**Your assignment**
Copy out, from the entries below, each line holding the string "transfers".

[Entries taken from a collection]
• • • • • • •
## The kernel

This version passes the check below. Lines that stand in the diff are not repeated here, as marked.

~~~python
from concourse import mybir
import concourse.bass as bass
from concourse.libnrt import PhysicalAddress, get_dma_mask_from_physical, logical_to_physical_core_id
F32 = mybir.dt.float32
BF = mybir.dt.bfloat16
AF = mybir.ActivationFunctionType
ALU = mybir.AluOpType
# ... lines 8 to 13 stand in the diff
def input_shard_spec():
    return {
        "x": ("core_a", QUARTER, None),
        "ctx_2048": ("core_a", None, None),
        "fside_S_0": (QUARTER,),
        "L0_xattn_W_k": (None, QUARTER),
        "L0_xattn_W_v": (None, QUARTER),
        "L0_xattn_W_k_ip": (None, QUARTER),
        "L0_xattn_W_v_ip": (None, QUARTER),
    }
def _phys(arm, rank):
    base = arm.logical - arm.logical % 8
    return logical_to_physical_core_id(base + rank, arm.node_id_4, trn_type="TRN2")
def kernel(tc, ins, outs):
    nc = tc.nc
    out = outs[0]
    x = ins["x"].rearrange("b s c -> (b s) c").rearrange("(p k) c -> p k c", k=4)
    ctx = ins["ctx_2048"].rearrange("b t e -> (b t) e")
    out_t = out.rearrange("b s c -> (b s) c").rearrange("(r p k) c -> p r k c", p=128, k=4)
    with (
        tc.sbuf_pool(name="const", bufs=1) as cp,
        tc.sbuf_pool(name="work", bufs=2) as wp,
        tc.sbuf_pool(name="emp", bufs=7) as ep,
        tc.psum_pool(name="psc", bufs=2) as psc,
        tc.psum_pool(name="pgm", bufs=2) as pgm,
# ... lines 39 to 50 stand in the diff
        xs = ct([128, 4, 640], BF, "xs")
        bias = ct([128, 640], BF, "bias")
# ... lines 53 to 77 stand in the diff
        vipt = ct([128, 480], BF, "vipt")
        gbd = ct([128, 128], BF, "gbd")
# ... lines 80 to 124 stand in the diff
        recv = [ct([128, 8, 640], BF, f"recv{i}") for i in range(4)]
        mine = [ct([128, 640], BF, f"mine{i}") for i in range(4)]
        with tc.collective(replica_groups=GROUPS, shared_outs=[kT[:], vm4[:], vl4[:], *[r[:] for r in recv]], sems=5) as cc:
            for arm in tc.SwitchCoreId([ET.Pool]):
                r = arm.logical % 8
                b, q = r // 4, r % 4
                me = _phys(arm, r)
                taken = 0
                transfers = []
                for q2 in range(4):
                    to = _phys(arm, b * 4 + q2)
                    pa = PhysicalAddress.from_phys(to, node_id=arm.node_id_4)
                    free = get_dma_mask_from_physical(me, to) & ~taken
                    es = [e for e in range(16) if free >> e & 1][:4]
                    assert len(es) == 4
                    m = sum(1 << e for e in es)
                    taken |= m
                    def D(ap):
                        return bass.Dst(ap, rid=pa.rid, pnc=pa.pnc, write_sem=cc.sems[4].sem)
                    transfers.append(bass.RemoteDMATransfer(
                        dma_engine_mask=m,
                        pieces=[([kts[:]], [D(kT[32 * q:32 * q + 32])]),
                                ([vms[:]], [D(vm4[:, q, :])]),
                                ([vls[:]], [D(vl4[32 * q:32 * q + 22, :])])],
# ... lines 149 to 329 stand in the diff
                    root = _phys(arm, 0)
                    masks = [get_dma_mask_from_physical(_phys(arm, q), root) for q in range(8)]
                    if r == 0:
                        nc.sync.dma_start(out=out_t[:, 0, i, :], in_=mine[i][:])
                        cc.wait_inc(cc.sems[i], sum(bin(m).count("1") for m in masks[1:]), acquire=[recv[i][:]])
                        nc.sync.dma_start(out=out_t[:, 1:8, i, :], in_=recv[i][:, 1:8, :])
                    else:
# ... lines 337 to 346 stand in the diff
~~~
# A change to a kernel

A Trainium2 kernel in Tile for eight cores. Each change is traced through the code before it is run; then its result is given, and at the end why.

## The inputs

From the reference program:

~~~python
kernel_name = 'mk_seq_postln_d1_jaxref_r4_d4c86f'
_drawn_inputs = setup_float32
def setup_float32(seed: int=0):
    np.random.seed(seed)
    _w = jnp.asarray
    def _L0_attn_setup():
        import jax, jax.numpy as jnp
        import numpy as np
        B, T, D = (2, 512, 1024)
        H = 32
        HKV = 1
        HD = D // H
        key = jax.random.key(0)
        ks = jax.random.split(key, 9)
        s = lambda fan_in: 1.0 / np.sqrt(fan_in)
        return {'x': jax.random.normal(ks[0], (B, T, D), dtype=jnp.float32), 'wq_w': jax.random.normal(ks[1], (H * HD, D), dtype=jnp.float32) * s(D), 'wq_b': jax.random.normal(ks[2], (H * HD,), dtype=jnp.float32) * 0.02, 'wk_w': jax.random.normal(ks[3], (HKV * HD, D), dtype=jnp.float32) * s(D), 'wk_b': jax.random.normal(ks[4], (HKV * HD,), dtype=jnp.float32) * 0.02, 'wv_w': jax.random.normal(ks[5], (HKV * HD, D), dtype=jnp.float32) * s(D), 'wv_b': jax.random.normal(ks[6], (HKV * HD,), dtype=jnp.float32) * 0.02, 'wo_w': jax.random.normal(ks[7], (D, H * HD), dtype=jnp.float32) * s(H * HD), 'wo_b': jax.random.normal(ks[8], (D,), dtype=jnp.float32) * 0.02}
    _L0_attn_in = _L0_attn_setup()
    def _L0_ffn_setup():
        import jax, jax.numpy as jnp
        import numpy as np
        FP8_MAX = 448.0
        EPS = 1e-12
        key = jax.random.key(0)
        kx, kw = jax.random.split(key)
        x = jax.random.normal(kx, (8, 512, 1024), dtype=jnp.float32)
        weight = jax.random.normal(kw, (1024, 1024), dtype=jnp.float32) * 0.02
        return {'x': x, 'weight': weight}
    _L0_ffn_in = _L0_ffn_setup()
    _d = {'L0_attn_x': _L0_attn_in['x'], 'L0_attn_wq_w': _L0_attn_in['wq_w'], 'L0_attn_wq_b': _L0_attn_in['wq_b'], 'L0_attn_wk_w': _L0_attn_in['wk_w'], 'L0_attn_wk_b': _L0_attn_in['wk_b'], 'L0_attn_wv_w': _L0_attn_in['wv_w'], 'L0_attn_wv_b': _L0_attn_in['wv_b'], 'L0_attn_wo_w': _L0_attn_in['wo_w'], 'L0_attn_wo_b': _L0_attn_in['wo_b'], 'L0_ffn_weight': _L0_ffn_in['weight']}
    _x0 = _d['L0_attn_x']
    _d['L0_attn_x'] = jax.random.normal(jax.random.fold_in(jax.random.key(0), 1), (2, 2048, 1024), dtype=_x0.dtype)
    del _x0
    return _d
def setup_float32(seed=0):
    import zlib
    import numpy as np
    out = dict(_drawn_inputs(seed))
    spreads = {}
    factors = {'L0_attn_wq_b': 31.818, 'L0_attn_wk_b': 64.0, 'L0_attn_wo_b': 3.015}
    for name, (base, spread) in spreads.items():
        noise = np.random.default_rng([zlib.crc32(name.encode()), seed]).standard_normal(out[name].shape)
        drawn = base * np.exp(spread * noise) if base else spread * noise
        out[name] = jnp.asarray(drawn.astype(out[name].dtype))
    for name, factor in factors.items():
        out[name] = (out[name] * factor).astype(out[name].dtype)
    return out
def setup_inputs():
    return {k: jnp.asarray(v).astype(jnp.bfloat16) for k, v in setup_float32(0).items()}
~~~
• • • • • • •
**Response**
                transfers = []
                    transfers.append(bass.RemoteDMATransfer(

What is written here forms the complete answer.